▸ Items from a data source:
# # #

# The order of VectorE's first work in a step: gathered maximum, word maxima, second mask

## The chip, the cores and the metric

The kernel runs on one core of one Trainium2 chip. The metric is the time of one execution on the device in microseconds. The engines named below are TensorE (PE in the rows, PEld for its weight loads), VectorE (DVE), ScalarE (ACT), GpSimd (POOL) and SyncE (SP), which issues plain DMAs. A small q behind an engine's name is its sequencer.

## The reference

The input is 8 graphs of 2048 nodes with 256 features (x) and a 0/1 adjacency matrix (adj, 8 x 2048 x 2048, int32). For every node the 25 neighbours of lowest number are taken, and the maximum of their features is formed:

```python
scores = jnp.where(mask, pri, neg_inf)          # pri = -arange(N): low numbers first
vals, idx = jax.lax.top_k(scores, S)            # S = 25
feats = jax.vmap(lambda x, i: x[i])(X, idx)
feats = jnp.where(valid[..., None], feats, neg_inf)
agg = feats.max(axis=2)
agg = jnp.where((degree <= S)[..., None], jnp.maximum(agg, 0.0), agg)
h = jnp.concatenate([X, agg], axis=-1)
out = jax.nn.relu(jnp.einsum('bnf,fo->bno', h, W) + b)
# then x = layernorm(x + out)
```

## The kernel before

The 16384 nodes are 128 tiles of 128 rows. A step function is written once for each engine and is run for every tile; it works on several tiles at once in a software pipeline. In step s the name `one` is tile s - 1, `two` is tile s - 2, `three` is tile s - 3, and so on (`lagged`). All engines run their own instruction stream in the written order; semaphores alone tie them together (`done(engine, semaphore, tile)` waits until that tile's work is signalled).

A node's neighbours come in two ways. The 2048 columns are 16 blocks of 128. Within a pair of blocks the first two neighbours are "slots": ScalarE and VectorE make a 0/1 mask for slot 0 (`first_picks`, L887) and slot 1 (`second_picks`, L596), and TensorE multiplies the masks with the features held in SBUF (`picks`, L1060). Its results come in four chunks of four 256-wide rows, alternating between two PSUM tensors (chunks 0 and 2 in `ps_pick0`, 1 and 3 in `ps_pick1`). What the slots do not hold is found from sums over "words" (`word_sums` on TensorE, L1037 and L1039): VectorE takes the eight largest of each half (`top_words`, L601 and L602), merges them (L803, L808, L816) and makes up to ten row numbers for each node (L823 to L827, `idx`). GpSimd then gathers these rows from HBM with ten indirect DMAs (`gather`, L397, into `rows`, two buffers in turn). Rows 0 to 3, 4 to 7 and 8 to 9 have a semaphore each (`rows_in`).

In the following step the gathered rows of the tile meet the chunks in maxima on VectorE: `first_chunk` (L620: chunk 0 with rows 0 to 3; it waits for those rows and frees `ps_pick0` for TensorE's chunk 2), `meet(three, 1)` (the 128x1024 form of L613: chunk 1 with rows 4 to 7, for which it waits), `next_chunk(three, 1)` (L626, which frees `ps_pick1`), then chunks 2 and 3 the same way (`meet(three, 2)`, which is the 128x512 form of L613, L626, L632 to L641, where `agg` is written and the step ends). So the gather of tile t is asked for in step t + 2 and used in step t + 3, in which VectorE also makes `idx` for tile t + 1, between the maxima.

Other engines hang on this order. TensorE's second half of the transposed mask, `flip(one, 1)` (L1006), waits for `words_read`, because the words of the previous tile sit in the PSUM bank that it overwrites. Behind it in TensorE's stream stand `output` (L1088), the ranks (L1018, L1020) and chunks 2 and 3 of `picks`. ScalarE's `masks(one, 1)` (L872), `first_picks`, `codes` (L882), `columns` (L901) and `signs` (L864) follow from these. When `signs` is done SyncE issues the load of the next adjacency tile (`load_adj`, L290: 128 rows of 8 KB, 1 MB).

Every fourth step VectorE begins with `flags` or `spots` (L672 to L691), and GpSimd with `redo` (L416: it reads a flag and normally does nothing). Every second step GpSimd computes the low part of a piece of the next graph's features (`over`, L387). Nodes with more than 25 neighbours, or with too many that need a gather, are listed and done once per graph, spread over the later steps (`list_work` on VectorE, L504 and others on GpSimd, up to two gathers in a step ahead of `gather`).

# # #

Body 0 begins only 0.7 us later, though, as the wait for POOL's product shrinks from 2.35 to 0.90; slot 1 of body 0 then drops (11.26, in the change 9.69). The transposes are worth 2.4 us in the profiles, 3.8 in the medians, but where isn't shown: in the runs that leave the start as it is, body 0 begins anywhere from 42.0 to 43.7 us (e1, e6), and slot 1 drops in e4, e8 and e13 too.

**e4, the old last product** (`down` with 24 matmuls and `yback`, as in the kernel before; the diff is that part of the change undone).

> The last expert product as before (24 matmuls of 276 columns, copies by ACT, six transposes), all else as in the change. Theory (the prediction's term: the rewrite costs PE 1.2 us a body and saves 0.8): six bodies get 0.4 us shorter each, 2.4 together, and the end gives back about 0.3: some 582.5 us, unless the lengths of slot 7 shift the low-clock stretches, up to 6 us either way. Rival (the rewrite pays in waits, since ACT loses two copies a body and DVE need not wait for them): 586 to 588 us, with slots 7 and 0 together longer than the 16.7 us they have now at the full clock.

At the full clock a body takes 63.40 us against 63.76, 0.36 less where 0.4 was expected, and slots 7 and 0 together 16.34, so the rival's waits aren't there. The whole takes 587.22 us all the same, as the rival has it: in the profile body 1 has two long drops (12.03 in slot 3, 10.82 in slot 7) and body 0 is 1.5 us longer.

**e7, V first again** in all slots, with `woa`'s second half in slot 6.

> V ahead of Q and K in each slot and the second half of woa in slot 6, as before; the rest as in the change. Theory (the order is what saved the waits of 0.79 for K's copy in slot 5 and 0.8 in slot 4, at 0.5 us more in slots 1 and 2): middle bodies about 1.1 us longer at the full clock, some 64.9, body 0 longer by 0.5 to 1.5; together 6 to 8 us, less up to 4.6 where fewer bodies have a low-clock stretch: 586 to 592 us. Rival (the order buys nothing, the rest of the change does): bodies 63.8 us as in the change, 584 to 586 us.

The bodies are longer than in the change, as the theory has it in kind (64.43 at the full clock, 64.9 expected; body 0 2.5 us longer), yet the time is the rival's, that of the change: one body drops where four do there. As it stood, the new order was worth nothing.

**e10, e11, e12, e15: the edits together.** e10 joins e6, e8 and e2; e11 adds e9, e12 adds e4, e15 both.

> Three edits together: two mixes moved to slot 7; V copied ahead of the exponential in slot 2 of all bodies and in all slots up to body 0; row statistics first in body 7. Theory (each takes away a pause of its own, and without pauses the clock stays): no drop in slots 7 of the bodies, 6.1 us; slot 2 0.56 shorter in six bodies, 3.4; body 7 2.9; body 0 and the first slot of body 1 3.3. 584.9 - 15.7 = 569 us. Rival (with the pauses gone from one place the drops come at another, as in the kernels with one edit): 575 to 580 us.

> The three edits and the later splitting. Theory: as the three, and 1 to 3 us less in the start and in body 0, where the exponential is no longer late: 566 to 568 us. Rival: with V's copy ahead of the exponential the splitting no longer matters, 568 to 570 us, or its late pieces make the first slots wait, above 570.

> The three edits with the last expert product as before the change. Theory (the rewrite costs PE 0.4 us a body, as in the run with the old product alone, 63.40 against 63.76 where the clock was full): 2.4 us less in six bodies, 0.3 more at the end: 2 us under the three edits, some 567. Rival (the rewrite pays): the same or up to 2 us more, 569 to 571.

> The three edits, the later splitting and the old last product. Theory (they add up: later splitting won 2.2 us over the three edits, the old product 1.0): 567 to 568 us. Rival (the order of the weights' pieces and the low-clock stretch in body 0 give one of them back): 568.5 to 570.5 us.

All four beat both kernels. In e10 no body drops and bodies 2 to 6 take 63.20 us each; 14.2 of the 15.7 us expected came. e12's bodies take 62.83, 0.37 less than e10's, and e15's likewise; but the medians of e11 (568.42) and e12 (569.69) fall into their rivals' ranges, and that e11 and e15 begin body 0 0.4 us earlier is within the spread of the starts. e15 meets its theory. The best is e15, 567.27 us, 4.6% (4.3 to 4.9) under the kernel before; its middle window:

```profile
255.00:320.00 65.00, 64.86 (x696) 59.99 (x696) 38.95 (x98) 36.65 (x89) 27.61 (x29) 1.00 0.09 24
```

# # #

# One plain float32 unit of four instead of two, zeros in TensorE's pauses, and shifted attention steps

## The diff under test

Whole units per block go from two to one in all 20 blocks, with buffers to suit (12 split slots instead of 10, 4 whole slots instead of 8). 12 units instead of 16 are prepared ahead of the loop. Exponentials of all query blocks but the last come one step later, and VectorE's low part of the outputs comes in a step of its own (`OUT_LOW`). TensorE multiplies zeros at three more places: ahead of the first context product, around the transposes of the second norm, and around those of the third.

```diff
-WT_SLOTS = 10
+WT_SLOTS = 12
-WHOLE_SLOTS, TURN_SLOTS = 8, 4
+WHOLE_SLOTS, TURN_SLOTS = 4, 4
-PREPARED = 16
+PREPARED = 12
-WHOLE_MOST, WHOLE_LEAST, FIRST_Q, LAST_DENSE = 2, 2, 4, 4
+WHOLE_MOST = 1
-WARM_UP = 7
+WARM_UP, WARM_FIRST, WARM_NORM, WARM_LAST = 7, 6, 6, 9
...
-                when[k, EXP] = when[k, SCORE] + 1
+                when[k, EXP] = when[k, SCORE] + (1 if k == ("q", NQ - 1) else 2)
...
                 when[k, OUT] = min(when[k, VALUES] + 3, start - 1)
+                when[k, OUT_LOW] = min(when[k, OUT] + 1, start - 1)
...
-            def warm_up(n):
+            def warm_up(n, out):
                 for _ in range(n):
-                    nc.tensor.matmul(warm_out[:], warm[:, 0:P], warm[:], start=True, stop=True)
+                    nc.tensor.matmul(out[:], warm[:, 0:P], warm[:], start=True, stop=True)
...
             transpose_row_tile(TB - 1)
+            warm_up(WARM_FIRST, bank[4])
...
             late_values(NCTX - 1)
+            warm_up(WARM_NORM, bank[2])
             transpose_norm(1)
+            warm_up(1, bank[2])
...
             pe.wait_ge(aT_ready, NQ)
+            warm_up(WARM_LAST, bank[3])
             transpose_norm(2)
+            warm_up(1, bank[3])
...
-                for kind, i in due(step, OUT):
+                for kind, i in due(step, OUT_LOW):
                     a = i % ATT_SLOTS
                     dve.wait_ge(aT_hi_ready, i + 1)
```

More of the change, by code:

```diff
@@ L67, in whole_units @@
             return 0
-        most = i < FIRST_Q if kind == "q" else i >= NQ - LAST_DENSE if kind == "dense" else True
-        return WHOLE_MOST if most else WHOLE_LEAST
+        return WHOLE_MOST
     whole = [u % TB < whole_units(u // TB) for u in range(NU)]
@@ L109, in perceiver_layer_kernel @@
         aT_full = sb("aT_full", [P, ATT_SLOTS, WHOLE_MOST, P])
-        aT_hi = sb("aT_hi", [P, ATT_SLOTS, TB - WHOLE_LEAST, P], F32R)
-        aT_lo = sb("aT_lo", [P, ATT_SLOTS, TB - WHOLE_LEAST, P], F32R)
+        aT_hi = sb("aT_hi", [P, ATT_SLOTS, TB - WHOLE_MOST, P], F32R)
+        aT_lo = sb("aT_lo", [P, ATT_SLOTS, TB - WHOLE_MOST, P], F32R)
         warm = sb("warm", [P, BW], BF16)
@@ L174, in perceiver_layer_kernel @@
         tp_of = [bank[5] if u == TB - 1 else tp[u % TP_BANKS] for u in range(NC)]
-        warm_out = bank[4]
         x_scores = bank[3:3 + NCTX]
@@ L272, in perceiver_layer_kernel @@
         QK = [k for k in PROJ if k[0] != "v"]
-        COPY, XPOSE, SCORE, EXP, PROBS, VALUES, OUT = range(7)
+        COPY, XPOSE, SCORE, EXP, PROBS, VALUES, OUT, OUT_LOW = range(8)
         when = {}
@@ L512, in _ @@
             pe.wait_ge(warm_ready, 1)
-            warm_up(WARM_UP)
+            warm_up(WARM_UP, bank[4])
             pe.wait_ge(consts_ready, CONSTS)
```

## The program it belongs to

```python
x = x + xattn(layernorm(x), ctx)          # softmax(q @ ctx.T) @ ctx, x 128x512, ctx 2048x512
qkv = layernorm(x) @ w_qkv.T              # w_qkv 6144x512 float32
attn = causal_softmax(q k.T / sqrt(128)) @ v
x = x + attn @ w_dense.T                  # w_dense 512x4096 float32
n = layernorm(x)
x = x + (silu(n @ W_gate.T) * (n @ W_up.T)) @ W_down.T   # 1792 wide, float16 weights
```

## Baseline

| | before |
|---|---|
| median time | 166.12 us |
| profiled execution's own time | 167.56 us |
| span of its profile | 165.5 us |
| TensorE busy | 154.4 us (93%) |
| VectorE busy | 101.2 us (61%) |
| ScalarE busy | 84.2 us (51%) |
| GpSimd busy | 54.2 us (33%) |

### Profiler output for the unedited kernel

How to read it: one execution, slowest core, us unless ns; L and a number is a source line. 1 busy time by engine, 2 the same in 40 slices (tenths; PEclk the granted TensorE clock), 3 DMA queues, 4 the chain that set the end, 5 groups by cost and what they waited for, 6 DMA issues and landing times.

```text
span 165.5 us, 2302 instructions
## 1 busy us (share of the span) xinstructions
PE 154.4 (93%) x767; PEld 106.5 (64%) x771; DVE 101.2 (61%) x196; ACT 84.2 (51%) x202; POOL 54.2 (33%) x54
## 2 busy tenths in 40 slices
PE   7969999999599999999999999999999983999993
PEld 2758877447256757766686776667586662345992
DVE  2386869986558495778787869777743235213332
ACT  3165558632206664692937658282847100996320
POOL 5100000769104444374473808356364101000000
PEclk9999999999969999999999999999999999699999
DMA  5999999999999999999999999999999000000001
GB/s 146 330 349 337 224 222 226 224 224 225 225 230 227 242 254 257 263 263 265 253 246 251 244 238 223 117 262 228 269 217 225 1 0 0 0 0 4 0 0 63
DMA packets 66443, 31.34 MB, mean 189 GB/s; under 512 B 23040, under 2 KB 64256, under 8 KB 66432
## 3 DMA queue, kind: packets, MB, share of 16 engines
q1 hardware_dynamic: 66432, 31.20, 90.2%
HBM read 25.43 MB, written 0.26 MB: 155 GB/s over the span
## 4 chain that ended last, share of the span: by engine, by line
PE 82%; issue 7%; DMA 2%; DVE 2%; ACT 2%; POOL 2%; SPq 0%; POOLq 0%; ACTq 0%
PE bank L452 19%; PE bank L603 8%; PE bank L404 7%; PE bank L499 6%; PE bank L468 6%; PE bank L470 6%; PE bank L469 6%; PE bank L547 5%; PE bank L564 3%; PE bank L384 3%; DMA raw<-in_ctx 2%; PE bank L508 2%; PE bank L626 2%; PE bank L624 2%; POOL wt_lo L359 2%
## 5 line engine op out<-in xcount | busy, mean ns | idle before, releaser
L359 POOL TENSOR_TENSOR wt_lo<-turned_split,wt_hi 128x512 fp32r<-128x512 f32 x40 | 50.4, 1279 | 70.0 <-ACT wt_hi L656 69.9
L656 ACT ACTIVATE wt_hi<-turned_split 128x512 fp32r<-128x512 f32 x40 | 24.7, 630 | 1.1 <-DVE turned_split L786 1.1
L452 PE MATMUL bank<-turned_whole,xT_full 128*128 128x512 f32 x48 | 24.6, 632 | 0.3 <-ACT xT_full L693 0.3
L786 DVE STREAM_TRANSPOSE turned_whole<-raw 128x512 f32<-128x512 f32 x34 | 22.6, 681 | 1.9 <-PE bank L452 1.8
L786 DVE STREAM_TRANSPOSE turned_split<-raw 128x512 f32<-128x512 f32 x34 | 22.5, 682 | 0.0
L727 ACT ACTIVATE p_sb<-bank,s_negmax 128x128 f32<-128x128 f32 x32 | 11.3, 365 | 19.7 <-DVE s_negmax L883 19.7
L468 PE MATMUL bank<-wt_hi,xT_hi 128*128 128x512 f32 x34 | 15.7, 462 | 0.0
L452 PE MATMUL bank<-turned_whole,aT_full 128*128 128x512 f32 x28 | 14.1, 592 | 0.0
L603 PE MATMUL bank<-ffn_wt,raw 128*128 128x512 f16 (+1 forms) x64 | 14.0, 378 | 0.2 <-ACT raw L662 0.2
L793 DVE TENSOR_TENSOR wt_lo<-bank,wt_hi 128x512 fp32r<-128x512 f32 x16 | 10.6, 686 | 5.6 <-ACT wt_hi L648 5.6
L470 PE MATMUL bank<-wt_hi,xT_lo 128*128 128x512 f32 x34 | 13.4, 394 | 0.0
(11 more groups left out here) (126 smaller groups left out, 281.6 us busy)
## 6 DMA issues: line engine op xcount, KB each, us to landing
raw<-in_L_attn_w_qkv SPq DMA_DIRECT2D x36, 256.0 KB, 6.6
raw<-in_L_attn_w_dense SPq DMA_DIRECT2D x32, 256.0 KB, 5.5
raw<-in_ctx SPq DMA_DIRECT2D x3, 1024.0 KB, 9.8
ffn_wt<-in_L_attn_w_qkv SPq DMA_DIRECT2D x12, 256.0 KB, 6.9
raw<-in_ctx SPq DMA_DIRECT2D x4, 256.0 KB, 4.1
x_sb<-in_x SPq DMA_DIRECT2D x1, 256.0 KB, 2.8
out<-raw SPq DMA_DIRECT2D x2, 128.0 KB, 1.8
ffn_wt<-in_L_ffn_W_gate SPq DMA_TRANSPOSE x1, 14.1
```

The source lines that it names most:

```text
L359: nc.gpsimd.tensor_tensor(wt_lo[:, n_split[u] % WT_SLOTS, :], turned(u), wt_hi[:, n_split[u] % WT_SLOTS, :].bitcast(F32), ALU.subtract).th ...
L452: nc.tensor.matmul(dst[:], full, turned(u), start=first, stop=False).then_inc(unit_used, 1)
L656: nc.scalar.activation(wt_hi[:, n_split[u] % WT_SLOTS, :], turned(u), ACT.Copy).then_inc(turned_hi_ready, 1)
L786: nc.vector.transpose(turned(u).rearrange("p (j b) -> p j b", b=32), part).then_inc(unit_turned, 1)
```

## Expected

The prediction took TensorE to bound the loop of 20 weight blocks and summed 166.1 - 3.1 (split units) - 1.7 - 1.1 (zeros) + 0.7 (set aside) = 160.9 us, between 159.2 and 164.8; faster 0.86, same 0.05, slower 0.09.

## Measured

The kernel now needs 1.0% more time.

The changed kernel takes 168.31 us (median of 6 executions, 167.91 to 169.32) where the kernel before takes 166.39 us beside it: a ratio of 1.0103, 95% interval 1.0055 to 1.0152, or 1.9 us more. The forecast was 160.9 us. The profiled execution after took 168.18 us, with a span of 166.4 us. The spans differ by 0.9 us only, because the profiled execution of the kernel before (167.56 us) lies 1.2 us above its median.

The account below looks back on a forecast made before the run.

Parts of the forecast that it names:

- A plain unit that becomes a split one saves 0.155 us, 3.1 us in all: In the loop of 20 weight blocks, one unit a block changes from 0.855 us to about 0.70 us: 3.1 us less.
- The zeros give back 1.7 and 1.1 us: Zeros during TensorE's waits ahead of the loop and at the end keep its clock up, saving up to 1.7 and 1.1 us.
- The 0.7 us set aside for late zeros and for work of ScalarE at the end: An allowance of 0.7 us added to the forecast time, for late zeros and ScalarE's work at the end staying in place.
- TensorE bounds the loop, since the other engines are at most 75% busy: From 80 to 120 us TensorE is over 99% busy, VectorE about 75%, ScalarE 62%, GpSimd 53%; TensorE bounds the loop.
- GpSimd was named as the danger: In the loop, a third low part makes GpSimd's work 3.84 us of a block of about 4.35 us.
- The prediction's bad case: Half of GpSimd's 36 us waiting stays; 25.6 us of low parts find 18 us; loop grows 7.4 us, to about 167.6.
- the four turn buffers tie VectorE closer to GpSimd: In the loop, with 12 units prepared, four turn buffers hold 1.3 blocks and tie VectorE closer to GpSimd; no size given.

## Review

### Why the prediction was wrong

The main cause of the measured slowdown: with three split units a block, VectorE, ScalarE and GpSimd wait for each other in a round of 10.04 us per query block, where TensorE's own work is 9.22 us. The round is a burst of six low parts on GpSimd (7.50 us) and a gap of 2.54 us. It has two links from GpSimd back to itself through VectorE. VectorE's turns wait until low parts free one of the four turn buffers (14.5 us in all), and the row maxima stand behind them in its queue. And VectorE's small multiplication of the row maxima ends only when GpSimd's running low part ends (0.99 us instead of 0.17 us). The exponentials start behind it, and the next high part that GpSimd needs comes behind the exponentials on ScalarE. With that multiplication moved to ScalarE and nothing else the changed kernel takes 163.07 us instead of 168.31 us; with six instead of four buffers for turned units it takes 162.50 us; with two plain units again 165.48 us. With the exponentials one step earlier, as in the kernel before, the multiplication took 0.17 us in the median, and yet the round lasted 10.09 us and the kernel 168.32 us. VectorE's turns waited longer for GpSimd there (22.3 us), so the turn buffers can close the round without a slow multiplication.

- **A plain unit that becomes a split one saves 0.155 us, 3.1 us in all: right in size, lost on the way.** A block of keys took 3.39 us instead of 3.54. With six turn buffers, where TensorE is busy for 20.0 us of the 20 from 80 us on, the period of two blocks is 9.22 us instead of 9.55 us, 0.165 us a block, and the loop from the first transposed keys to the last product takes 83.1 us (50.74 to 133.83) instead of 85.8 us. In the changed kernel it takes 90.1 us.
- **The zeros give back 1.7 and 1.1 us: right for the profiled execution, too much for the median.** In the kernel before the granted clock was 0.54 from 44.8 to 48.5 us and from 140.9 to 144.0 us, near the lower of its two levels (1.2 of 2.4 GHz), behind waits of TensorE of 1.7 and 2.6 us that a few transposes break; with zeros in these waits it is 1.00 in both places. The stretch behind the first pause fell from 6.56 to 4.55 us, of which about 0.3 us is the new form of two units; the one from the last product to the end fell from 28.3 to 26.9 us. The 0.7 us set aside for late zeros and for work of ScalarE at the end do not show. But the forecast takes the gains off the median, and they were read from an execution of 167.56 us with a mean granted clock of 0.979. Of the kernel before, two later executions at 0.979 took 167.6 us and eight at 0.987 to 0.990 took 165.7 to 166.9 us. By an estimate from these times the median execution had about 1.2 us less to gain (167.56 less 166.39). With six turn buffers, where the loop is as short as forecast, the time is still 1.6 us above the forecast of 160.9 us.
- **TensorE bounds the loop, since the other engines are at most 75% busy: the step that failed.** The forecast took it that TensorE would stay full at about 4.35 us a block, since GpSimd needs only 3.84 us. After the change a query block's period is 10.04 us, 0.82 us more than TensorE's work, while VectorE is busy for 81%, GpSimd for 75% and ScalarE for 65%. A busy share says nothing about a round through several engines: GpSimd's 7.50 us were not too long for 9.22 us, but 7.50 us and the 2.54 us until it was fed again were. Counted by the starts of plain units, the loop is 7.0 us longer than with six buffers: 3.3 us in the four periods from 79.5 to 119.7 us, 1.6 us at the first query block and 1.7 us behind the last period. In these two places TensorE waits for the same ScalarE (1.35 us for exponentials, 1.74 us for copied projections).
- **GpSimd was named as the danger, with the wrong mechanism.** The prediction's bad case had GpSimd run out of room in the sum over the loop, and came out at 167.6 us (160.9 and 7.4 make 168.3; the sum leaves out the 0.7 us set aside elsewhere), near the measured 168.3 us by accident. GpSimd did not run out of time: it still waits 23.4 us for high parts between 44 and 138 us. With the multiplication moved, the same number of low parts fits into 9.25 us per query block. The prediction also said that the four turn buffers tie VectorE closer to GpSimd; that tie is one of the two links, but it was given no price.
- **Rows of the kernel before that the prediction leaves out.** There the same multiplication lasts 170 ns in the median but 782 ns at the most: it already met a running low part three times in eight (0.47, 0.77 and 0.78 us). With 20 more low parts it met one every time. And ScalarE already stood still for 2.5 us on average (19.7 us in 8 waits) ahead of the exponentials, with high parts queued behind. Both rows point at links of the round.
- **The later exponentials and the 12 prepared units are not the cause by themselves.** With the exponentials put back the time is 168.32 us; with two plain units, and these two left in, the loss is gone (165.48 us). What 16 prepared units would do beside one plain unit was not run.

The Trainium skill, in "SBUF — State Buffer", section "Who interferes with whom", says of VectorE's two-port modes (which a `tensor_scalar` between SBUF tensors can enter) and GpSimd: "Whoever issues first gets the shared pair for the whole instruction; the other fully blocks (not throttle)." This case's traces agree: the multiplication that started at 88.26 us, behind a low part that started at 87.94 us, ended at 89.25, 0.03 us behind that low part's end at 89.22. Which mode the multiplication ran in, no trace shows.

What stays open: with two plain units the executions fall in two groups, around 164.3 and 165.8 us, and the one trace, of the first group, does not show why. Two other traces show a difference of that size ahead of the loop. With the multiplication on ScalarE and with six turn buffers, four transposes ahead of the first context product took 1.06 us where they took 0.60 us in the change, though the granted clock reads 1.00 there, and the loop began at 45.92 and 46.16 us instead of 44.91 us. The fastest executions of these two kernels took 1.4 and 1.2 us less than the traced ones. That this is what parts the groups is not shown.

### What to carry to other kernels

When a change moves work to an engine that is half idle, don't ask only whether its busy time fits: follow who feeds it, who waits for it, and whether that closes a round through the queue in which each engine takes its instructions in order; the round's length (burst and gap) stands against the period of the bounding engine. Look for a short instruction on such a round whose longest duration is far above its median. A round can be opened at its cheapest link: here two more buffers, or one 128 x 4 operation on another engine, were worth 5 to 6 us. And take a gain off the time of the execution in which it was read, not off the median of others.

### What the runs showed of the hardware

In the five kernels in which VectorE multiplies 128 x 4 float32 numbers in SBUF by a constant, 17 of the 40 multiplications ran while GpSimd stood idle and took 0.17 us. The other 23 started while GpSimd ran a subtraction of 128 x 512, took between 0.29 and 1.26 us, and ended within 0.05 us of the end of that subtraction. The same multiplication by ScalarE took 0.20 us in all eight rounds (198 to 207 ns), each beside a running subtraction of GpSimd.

# # #

Using the entries above, state the number of lines that include "closer". Add nothing else.

2